RECORDS TO PROCESS |
++++

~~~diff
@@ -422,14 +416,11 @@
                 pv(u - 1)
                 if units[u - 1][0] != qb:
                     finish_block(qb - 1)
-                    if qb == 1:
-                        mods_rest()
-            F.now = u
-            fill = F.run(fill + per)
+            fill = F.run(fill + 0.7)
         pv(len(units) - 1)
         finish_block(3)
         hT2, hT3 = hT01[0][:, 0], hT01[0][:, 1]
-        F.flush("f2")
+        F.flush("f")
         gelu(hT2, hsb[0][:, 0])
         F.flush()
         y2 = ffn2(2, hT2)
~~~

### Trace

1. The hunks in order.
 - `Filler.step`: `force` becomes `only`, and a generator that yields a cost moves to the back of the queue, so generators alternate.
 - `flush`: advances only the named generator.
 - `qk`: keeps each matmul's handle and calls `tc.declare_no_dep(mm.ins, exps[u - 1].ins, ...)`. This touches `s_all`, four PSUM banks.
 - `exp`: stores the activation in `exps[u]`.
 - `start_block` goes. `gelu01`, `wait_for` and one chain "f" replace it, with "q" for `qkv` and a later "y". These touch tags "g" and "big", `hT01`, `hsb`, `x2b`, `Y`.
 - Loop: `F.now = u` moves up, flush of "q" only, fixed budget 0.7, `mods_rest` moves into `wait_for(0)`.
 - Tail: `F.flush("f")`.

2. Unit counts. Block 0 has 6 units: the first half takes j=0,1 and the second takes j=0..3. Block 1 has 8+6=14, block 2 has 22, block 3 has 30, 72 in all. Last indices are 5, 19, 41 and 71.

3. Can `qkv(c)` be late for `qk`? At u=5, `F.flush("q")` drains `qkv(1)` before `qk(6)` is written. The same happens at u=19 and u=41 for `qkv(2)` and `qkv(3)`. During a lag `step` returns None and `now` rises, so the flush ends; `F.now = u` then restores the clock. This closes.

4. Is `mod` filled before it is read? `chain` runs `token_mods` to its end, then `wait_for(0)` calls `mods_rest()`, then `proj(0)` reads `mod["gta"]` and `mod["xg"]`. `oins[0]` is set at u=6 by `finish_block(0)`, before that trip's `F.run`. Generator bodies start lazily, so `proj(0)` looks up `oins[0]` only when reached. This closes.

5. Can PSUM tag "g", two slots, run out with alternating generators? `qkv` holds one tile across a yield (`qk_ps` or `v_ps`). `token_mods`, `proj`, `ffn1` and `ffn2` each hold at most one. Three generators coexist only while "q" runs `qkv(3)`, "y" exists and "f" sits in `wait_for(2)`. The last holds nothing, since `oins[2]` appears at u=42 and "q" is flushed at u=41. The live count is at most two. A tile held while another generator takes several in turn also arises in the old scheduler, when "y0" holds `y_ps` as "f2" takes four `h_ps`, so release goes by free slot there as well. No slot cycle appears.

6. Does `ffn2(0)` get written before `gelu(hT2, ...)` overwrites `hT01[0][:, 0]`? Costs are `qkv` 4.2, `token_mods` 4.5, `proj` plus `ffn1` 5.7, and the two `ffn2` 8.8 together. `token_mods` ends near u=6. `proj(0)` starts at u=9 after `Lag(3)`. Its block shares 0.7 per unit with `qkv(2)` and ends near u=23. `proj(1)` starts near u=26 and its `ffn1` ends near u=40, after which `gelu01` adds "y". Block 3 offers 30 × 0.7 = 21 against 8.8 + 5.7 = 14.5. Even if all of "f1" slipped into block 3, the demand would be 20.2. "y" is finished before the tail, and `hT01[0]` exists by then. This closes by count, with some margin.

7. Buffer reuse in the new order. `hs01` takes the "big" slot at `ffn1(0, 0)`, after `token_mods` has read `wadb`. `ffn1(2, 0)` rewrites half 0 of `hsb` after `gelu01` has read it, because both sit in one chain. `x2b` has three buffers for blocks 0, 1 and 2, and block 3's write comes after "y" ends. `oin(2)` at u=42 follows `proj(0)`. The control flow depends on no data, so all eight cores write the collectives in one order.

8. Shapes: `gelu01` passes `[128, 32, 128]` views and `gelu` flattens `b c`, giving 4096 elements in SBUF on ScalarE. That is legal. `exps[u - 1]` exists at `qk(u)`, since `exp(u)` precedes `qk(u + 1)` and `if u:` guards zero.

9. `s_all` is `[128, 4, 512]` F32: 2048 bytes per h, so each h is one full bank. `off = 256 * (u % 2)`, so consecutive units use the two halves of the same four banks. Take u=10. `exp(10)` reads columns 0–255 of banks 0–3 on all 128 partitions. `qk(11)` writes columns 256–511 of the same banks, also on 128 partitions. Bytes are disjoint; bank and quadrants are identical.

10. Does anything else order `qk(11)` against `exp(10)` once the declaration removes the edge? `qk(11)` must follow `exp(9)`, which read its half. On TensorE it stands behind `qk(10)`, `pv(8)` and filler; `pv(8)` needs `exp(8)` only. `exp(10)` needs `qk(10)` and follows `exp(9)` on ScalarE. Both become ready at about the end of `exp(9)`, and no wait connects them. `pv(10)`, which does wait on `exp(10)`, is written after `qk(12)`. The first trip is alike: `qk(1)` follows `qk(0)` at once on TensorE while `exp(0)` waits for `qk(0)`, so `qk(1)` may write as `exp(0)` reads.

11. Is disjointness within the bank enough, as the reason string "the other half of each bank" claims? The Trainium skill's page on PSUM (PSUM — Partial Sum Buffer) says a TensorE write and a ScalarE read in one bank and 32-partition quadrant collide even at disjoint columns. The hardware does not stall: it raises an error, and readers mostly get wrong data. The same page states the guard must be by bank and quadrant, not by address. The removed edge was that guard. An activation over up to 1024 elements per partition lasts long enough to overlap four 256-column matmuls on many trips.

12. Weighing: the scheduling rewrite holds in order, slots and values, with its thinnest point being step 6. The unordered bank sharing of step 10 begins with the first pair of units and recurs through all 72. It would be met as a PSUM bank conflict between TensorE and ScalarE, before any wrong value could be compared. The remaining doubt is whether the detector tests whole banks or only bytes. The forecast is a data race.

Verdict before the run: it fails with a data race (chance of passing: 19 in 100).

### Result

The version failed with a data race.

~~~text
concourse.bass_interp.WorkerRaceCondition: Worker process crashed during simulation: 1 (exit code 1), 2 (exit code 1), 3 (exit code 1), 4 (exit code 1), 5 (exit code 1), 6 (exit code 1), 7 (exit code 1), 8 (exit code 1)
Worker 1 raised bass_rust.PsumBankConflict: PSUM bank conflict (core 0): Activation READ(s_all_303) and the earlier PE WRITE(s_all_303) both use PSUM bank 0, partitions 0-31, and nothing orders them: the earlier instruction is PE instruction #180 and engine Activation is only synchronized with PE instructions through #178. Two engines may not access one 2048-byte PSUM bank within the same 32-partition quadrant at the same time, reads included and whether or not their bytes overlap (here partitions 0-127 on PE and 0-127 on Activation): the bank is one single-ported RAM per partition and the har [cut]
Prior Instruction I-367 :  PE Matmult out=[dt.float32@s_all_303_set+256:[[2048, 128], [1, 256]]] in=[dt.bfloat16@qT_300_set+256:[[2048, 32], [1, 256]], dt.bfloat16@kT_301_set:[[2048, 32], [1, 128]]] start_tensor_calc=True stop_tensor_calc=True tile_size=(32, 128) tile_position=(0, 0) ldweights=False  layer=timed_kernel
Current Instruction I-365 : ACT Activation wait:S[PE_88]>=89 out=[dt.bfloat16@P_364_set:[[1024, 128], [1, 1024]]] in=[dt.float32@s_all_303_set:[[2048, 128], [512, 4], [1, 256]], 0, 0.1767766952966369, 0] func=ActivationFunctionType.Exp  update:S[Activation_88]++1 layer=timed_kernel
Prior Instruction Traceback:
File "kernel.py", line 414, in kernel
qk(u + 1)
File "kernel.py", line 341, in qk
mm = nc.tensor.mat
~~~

++++

WORK INSTRUCTIONS | From the first line to the last, reproduce the data above exactly.

FINISHED EXERCISE |
~~~diff
@@ -422,14 +416,11 @@
                 pv(u - 1)
                 if units[u - 1][0] != qb:
                     finish_block(qb - 1)
-                    if qb == 1:
-                        mods_rest()
-            F.now = u
-            fill = F.run(fill + per)
+            fill = F.run(fill + 0.7)
         pv(len(units) - 1)
         finish_block(3)
         hT2, hT3 = hT01[0][:, 0], hT01[0][:, 1]
-        F.flush("f2")
+        F.flush("f")
         gelu(hT2, hsb[0][:, 0])
         F.flush()
         y2 = ffn2(2, hT2)
~~~

### Trace

1. The hunks in order.
 - `Filler.step`: `force` becomes `only`, and a generator that yields a cost moves to the back of the queue, so generators alternate.
 - `flush`: advances only the named generator.
 - `qk`: keeps each matmul's handle and calls `tc.declare_no_dep(mm.ins, exps[u - 1].ins, ...)`. This touches `s_all`, four PSUM banks.
 - `exp`: stores the activation in `exps[u]`.
 - `start_block` goes. `gelu01`, `wait_for` and one chain "f" replace it, with "q" for `qkv` and a later "y". These touch tags "g" and "big", `hT01`, `hsb`, `x2b`, `Y`.
 - Loop: `F.now = u` moves up, flush of "q" only, fixed budget 0.7, `mods_rest` moves into `wait_for(0)`.
 - Tail: `F.flush("f")`.

2. Unit counts. Block 0 has 6 units: the first half takes j=0,1 and the second takes j=0..3. Block 1 has 8+6=14, block 2 has 22, block 3 has 30, 72 in all. Last indices are 5, 19, 41 and 71.

3. Can `qkv(c)` be late for `qk`? At u=5, `F.flush("q")` drains `qkv(1)` before `qk(6)` is written. The same happens at u=19 and u=41 for `qkv(2)` and `qkv(3)`. During a lag `step` returns None and `now` rises, so the flush ends; `F.now = u` then restores the clock. This closes.

4. Is `mod` filled before it is read? `chain` runs `token_mods` to its end, then `wait_for(0)` calls `mods_rest()`, then `proj(0)` reads `mod["gta"]` and `mod["xg"]`. `oins[0]` is set at u=6 by `finish_block(0)`, before that trip's `F.run`. Generator bodies start lazily, so `proj(0)` looks up `oins[0]` only when reached. This closes.

5. Can PSUM tag "g", two slots, run out with alternating generators? `qkv` holds one tile across a yield (`qk_ps` or `v_ps`). `token_mods`, `proj`, `ffn1` and `ffn2` each hold at most one. Three generators coexist only while "q" runs `qkv(3)`, "y" exists and "f" sits in `wait_for(2)`. The last holds nothing, since `oins[2]` appears at u=42 and "q" is flushed at u=41. The live count is at most two. A tile held while another generator takes several in turn also arises in the old scheduler, when "y0" holds `y_ps` as "f2" takes four `h_ps`, so release goes by free slot there as well. No slot cycle appears.

6. Does `ffn2(0)` get written before `gelu(hT2, ...)` overwrites `hT01[0][:, 0]`? Costs are `qkv` 4.2, `token_mods` 4.5, `proj` plus `ffn1` 5.7, and the two `ffn2` 8.8 together. `token_mods` ends near u=6. `proj(0)` starts at u=9 after `Lag(3)`. Its block shares 0.7 per unit with `qkv(2)` and ends near u=23. `proj(1)` starts near u=26 and its `ffn1` ends near u=40, after which `gelu01` adds "y". Block 3 offers 30 × 0.7 = 21 against 8.8 + 5.7 = 14.5. Even if all of "f1" slipped into block 3, the demand would be 20.2. "y" is finished before the tail, and `hT01[0]` exists by then. This closes by count, with some margin.

7. Buffer reuse in the new order. `hs01` takes the "big" slot at `ffn1(0, 0)`, after `token_mods` has read `wadb`. `ffn1(2, 0)` rewrites half 0 of `hsb` after `gelu01` has read it, because both sit in one chain. `x2b` has three buffers for blocks 0, 1 and 2, and block 3's write comes after "y" ends. `oin(2)` at u=42 follows `proj(0)`. The control flow depends on no data, so all eight cores write the collectives in one order.

8. Shapes: `gelu01` passes `[128, 32, 128]` views and `gelu` flattens `b c`, giving 4096 elements in SBUF on ScalarE. That is legal. `exps[u - 1]` exists at `qk(u)`, since `exp(u)` precedes `qk(u + 1)` and `if u:` guards zero.

9. `s_all` is `[128, 4, 512]` F32: 2048 bytes per h, so each h is one full bank. `off = 256 * (u % 2)`, so consecutive units use the two halves of the same four banks. Take u=10. `exp(10)` reads columns 0–255 of banks 0–3 on all 128 partitions. `qk(11)` writes columns 256–511 of the same banks, also on 128 partitions. Bytes are disjoint; bank and quadrants are identical.

10. Does anything else order `qk(11)` against `exp(10)` once the declaration removes the edge? `qk(11)` must follow `exp(9)`, which read its half. On TensorE it stands behind `qk(10)`, `pv(8)` and filler; `pv(8)` needs `exp(8)` only. `exp(10)` needs `qk(10)` and follows `exp(9)` on ScalarE. Both become ready at about the end of `exp(9)`, and no wait connects them. `pv(10)`, which does wait on `exp(10)`, is written after `qk(12)`. The first trip is alike: `qk(1)` follows `qk(0)` at once on TensorE while `exp(0)` waits for `qk(0)`, so `qk(1)` may write as `exp(0)` reads.

11. Is disjointness within the bank enough, as the reason string "the other half of each bank" claims? The Trainium skill's page on PSUM (PSUM — Partial Sum Buffer) says a TensorE write and a ScalarE read in one bank and 32-partition quadrant collide even at disjoint columns. The hardware does not stall: it raises an error, and readers mostly get wrong data. The same page states the guard must be by bank and quadrant, not by address. The removed edge was that guard. An activation over up to 1024 elements per partition lasts long enough to overlap four 256-column matmuls on many trips.

12. Weighing: the scheduling rewrite holds in order, slots and values, with its thinnest point being step 6. The unordered bank sharing of step 10 begins with the first pair of units and recurs through all 72. It would be met as a PSUM bank conflict between TensorE and ScalarE, before any wrong value could be compared. The remaining doubt is whether the detector tests whole banks or only bytes. The forecast is a data race.

Verdict before the run: it fails with a data race (chance of passing: 19 in 100).

### Result

The version failed with a data race.

~~~text
concourse.bass_interp.WorkerRaceCondition: Worker process crashed during simulation: 1 (exit code 1), 2 (exit code 1), 3 (exit code 1), 4 (exit code 1), 5 (exit code 1), 6 (exit code 1), 7 (exit code 1), 8 (exit code 1)
Worker 1 raised bass_rust.PsumBankConflict: PSUM bank conflict (core 0): Activation READ(s_all_303) and the earlier PE WRITE(s_all_303) both use PSUM bank 0, partitions 0-31, and nothing orders them: the earlier instruction is PE instruction #180 and engine Activation is only synchronized with PE instructions through #178. Two engines may not access one 2048-byte PSUM bank within the same 32-partition quadrant at the same time, reads included and whether or not their bytes overlap (here partitions 0-127 on PE and 0-127 on Activation): the bank is one single-ported RAM per partition and the har [cut]
Prior Instruction I-367 :  PE Matmult out=[dt.float32@s_all_303_set+256:[[2048, 128], [1, 256]]] in=[dt.bfloat16@qT_300_set+256:[[2048, 32], [1, 256]], dt.bfloat16@kT_301_set:[[2048, 32], [1, 128]]] start_tensor_calc=True stop_tensor_calc=True tile_size=(32, 128) tile_position=(0, 0) ldweights=False  layer=timed_kernel
Current Instruction I-365 : ACT Activation wait:S[PE_88]>=89 out=[dt.bfloat16@P_364_set:[[1024, 128], [1, 1024]]] in=[dt.float32@s_all_303_set:[[2048, 128], [512, 4], [1, 256]], 0, 0.1767766952966369, 0] func=ActivationFunctionType.Exp  update:S[Activation_88]++1 layer=timed_kernel
Prior Instruction Traceback:
File "kernel.py", line 414, in kernel
qk(u + 1)
File "kernel.py", line 341, in qk
mm = nc.tensor.mat
~~~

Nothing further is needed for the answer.